Dabei sollte uns außerdem klar sein, dass wir unsere Kinder nicht nur genau beobachten müssen, was sie auszuhalten imstande sind, sondern auch, was wir selbst gerade aushalten können. Wenn der eigene Schmerz zu groß wird, dann ist es schwer bis unmöglich selbst die Stütze, der elterliche Felsen, der sichere Hafen zu sein.

 

Vom Tod zum Leben zum Tod

Mit den Fragen über den Tod kommen nicht selten auch Fragen zum Leben bei den Kindern auf.

Wo ist Opa eigentlich hergekommen?
Wo kommen eigentlich die Babys her?
Wer ist Opas Mama?
Wann ist Papa aus deinem Bauch gekommen, Mama?
Als du zur Schule gegangen bist, wo bin ich denn da gewesen?
Wann wird Oma wieder leben?

Bleiben die Fragen unbeantwortet und werden Kinder damit allein gelassen, dann wird der Tod zum Tabu und mit ihm gewissermaßen auch ein Stück weit das Leben.

Mit dem ersten Tod eines vertrauten Menschens hält das Wissen um die Sterblichkeit Einzug ins Bewusstsein. Wenn dieser eine Mensch sterben könnte – dann können womöglich auch andere sterben. Die Eltern? Wir selbst?

Neben das Sterblichkeitswissen tritt parallel das fehlende Wissen um dieses Danach. Was kommt nach dem Tod? Wo sind die Menschen dann, wenn sie gestorben sind?
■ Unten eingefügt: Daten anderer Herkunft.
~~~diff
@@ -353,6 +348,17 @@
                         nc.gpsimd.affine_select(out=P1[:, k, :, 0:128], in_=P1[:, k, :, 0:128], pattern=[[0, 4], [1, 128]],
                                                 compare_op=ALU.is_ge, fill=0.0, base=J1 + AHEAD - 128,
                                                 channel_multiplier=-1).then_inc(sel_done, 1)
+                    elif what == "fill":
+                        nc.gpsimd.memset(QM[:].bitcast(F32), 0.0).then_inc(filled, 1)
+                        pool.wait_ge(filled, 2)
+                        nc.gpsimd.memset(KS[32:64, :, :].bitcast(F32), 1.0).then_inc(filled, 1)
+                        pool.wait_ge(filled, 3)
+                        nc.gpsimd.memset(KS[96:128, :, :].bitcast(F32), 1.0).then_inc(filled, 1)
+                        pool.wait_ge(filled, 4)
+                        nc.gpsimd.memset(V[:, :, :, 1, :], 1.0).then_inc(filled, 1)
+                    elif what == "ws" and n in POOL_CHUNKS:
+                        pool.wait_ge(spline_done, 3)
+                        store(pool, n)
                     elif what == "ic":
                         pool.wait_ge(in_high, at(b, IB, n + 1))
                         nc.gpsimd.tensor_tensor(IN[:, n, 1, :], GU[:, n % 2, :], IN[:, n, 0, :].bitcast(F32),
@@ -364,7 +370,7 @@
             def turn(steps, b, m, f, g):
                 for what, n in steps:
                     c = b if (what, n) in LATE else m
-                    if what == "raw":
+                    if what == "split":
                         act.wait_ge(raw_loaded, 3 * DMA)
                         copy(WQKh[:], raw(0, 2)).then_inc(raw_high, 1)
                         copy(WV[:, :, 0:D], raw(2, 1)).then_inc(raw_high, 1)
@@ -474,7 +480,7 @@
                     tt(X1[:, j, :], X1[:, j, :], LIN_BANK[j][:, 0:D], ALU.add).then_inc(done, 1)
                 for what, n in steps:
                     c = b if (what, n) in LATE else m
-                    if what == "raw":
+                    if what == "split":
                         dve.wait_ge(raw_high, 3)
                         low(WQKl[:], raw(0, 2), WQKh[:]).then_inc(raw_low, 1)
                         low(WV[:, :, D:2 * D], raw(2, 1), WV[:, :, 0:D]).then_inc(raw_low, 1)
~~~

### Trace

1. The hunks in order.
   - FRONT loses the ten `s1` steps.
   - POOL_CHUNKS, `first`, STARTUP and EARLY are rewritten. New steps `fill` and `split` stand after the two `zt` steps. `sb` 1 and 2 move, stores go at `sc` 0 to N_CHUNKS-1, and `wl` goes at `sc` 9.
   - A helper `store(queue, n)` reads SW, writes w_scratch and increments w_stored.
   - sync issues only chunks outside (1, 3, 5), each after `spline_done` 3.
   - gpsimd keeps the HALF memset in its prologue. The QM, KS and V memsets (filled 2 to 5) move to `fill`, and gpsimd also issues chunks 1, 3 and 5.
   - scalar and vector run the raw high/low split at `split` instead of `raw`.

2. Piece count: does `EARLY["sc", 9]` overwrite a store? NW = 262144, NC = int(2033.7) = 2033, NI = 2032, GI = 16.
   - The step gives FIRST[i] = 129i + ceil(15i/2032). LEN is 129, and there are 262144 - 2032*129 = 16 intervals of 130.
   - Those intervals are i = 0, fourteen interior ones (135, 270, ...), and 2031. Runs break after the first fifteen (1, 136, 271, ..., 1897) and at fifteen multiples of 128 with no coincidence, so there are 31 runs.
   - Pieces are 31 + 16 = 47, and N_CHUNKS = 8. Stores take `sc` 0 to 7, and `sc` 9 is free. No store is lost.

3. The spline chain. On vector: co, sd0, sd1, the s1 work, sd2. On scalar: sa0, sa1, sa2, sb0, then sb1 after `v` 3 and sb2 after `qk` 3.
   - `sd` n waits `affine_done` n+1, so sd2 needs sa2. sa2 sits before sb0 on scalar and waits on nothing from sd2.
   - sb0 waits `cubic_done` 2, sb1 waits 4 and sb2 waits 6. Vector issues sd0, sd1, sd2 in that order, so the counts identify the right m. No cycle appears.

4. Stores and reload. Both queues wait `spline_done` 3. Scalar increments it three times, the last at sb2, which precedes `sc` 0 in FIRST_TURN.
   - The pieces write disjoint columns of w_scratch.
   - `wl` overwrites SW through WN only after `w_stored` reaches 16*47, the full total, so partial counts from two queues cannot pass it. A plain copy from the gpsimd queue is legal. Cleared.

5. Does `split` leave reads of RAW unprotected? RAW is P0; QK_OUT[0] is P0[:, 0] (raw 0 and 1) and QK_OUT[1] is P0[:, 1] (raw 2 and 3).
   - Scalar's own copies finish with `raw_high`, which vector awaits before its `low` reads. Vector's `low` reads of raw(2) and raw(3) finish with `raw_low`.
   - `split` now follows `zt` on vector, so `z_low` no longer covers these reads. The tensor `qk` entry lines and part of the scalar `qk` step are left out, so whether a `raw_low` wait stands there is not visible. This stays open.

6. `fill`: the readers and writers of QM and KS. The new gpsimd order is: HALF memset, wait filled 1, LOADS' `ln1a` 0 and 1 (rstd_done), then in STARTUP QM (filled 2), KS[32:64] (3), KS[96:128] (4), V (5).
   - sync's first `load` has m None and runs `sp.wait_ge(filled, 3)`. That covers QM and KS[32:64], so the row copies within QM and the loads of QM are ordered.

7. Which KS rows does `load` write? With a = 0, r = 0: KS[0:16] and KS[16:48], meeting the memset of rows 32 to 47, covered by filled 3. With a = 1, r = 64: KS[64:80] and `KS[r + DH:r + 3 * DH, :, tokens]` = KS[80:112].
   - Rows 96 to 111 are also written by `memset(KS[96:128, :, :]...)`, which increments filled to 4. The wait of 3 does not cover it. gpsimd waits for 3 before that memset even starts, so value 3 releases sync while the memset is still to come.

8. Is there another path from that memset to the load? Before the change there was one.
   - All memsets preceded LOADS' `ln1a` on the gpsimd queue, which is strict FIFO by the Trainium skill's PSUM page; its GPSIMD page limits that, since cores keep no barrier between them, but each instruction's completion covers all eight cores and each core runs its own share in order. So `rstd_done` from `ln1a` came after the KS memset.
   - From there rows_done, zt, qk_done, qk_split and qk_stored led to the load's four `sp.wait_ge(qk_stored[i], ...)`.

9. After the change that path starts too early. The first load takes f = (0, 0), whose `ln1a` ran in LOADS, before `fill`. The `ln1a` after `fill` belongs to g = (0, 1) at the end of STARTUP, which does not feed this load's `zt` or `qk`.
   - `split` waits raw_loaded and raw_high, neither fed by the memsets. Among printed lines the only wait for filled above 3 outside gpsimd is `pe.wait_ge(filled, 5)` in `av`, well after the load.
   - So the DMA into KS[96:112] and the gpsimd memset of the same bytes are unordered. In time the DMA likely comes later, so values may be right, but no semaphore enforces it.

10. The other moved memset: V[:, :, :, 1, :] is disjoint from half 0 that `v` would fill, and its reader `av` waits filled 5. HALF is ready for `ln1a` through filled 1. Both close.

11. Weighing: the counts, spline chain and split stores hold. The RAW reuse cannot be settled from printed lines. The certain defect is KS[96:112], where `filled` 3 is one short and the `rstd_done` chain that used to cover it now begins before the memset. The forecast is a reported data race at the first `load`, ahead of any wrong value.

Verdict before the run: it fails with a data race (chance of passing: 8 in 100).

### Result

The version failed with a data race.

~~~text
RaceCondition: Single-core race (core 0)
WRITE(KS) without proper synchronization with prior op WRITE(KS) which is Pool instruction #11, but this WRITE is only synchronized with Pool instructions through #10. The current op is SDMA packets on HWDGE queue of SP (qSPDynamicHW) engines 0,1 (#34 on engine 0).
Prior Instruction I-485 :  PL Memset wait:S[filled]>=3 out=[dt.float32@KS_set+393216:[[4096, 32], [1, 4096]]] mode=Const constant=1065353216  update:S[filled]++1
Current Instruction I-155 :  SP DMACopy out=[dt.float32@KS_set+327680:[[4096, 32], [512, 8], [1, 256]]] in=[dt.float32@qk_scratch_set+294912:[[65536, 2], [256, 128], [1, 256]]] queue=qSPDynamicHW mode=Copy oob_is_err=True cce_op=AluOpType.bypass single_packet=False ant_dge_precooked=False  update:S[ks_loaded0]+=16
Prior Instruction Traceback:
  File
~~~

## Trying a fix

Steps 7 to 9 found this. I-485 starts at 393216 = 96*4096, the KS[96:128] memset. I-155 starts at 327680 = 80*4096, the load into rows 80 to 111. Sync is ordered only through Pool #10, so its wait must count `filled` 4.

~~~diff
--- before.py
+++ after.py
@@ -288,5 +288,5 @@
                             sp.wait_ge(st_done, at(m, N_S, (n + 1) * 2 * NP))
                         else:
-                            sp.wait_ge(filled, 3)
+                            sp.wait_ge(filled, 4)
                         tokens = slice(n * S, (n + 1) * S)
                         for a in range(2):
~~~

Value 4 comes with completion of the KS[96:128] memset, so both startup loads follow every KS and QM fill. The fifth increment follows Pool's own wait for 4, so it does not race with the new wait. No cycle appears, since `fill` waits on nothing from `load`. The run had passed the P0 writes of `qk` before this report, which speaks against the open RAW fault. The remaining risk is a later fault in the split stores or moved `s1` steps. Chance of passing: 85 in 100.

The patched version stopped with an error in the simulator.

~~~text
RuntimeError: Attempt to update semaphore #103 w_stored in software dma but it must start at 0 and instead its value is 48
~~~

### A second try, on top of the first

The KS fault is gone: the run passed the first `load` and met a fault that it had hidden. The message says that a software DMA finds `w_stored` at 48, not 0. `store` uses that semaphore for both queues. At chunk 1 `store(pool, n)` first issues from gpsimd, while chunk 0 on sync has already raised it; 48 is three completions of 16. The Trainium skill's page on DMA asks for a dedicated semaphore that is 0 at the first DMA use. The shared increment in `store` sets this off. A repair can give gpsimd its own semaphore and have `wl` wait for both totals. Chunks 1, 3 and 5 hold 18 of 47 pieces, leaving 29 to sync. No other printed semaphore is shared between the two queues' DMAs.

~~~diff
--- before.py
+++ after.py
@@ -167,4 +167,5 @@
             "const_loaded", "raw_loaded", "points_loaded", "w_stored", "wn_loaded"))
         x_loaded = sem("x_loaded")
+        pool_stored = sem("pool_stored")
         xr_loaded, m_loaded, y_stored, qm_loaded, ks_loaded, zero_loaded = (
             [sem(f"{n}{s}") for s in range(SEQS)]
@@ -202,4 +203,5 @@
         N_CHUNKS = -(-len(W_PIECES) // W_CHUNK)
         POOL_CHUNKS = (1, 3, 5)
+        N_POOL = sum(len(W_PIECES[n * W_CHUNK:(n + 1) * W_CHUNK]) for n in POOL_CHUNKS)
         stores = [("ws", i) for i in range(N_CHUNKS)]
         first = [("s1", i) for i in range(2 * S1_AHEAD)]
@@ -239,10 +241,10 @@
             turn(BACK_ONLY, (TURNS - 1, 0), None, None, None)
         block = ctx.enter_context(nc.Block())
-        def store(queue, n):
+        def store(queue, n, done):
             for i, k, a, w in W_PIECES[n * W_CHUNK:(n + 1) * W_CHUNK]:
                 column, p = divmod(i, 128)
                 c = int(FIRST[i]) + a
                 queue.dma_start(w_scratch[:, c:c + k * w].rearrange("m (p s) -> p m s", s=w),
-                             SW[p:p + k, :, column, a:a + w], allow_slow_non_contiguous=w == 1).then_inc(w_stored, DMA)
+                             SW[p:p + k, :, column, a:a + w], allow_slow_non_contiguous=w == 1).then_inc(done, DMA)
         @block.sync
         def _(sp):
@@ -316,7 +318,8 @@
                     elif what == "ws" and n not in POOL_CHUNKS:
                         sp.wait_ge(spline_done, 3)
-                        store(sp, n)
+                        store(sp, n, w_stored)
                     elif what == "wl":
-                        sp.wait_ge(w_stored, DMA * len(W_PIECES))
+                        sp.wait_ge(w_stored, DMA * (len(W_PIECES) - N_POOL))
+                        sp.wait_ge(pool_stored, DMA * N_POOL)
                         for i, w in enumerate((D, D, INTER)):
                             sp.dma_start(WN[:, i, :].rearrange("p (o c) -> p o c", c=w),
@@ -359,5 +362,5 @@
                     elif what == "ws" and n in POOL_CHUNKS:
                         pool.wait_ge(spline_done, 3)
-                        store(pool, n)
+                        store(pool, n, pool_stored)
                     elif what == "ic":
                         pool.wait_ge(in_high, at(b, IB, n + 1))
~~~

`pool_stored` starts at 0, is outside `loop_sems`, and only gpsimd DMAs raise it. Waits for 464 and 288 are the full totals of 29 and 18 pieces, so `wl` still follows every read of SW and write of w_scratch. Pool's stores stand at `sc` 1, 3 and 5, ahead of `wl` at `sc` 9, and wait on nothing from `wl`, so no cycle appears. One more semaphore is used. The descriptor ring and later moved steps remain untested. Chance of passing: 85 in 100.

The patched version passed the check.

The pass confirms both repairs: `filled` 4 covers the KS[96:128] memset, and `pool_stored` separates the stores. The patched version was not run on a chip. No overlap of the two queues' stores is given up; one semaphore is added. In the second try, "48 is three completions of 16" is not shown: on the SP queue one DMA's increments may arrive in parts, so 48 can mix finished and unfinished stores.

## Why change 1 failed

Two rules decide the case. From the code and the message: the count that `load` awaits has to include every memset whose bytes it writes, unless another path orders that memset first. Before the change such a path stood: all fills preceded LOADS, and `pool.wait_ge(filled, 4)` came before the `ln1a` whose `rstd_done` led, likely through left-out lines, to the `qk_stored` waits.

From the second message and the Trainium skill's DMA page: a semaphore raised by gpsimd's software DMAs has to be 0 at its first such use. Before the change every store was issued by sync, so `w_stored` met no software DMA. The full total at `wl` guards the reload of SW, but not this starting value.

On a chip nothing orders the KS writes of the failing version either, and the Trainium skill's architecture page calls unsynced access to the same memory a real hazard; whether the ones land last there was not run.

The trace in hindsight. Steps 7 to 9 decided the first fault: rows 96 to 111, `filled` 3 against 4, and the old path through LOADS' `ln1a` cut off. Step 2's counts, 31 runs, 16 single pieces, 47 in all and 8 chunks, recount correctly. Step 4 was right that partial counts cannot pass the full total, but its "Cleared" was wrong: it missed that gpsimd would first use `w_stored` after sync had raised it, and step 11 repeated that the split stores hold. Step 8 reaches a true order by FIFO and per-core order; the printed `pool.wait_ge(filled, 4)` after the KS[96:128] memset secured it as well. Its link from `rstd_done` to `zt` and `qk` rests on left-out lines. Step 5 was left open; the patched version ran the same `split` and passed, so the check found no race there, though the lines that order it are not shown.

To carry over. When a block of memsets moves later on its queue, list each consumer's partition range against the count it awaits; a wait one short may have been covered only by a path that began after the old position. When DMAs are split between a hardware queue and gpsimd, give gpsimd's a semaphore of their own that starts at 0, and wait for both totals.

Der Tod ist für uns Lebende empirisch nicht erfahrbar, doch das hindert uns Menschen nicht daran, dass gerade diese Fragen besonders drängend auf uns wirken.

 

Gemeinsam Wachsen

Dem eigenen Tod kommen wir nur durch das Sterben und den Tod der anderen nahe. Ulrich Oevermann hat hierzu einmal bemerkt, dass sich das menschliche Subjekt sogar erst mit dem Wissen um die eigene Vergänglichkeit endgültig konstituiert. Wenn ich selbst die Entwicklung meiner Tochter in den vergangenen Monaten Revue passieren lassen, dann kann ich dieser Einschätzung einiges abgewinnen.
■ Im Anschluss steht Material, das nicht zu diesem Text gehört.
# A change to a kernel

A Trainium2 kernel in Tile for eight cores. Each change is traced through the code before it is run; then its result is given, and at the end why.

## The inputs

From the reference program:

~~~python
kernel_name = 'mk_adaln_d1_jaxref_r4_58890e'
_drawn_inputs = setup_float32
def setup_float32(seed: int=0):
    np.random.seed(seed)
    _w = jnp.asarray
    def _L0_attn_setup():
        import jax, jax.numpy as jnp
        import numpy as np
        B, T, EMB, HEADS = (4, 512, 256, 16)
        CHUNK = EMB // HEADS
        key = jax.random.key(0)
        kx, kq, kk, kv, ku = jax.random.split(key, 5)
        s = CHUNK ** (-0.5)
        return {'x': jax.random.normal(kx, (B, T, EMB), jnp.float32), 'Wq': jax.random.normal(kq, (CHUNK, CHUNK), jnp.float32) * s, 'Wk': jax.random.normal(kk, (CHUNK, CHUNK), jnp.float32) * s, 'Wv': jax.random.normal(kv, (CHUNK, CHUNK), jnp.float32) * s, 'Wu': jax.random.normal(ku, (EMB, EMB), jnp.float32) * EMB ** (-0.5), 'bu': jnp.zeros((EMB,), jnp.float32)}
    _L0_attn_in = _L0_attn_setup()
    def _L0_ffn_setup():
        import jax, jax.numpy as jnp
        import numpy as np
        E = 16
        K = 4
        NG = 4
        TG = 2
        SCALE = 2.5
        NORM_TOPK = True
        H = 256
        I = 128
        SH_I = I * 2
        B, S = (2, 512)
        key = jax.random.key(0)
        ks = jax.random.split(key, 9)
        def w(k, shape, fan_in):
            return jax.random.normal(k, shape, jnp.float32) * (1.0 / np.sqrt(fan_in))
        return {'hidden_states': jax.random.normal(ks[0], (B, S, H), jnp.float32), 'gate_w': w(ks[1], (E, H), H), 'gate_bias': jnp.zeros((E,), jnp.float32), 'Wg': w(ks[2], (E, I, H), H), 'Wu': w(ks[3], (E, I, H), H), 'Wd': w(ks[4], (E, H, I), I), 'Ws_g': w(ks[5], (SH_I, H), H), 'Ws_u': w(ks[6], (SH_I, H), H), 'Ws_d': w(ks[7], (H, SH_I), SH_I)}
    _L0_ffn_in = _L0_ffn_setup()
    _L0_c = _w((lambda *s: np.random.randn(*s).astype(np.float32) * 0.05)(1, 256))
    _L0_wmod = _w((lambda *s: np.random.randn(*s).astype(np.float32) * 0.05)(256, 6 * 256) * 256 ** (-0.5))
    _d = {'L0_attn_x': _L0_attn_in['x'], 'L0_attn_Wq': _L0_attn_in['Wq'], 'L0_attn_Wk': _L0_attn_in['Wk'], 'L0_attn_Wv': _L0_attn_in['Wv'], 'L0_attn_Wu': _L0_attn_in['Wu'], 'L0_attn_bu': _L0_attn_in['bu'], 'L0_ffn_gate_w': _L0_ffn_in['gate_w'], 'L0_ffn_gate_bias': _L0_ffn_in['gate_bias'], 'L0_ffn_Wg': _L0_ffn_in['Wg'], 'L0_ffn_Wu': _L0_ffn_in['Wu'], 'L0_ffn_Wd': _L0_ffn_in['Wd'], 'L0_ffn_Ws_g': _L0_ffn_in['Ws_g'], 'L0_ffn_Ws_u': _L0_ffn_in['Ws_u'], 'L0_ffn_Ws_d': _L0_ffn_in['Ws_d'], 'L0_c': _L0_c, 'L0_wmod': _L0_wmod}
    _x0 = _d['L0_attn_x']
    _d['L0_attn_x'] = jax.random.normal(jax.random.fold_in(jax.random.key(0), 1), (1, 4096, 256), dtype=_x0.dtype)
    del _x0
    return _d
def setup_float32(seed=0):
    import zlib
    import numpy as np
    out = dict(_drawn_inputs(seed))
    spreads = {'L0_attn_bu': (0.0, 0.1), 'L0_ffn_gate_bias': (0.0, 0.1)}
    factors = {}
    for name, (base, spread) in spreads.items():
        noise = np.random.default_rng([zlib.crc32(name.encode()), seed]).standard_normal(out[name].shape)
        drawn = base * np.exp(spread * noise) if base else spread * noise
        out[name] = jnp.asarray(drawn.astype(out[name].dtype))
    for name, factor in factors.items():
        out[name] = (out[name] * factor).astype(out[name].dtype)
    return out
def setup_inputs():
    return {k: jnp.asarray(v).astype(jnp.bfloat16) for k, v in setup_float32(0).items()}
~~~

So fühlte ich mich zunächst überwältigend traurig, als sie fragte: „Und Mama, wann stirbst du?“ Es brach mir schier das Herz, als sie mit Tränen in den Augen ihre Angst artikulierte, sie könnte uns verlieren. Mich verlieren.

Ich wollte sie am liebsten in den Arm nehmen und sagen, dass ich sie niemals verlassen würde und das wir immer zusammen bleiben würden. Doch diese Aussage hätte sie mir nicht (mehr) in dieser Form geglaubt.  Sie wusste nun darum, dass Menschen sterben und dann einfach weg sind.
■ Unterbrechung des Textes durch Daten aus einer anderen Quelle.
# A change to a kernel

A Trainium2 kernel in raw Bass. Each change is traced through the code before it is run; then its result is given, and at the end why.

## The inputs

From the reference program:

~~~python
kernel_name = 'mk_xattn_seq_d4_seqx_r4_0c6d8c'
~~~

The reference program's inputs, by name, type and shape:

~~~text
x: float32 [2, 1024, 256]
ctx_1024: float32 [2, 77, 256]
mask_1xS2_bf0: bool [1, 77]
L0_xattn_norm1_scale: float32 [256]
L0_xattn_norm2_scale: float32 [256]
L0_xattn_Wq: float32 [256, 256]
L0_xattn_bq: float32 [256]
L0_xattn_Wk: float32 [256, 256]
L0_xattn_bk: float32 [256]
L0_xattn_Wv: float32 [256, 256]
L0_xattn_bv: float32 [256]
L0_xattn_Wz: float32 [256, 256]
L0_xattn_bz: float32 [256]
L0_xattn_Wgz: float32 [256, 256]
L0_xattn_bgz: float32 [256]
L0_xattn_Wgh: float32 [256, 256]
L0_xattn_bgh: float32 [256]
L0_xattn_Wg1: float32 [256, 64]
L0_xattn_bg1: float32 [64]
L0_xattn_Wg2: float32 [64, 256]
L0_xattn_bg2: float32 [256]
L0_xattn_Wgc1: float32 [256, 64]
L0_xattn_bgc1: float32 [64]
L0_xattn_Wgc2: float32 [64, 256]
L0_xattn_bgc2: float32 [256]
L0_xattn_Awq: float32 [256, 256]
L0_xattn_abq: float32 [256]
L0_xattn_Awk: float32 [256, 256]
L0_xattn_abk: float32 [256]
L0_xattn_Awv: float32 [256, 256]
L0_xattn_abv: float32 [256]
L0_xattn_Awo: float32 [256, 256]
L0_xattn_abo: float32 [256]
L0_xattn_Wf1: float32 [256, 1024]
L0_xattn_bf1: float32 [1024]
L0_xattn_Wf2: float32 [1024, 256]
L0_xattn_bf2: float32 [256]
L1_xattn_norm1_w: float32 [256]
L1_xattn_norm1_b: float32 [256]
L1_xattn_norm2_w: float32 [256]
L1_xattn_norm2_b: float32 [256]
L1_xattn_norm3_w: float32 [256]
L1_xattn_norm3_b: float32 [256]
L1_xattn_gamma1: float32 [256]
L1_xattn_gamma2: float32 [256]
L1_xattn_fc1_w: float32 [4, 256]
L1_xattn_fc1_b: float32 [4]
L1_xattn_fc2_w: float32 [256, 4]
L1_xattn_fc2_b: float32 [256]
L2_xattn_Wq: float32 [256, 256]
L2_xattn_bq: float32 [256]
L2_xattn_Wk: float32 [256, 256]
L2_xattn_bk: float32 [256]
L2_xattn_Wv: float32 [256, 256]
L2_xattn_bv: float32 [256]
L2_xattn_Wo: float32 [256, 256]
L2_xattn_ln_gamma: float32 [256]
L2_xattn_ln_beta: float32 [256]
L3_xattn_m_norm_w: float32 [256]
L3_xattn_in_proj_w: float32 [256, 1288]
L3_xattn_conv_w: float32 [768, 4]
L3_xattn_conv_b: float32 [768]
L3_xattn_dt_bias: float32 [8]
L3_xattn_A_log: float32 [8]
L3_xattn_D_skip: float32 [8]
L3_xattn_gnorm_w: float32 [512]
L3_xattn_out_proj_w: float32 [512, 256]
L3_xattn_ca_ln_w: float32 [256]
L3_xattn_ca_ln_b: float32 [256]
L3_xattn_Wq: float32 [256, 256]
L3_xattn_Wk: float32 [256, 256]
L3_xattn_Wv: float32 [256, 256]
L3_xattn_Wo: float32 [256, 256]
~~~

So blieb uns nichts übrig, als den Schmerz gemeinsam auszuhalten und gemeinsam eine Lösung für uns zu finden. Ein Leben nach dem Tod war tröstlich. Für sie wie für mich. So wäre ich noch da, auch wenn ich nicht mehr da bin. Gemeinsam imaginierten wir unseren zukünftigen Tod (nicht das Sterben!) in einer Weise, die wir beide nicht nur ertrugen, sondern die uns Trost spendete.

Meine Tochter wuchs mit jeder Frage zum Thema Tod. Ihre Welt ist nun eine andere. Und meine Welt auch. Dank ihr habe ich mich dem Tod in einer Weise gestellt, die ich mein Leben lang vermied. Zusammen haben wir den Tod nun verstanden und nicht verstanden zugleich.

 

Literatur

Belliger, Andrea; Krieger, David J. (Hrsg.; 2008): Ritualtheorien. Ein einführendes Handbuch*; VS Verlag.

van Gennep, Arnold (2005): Übergangsriten*; Campus.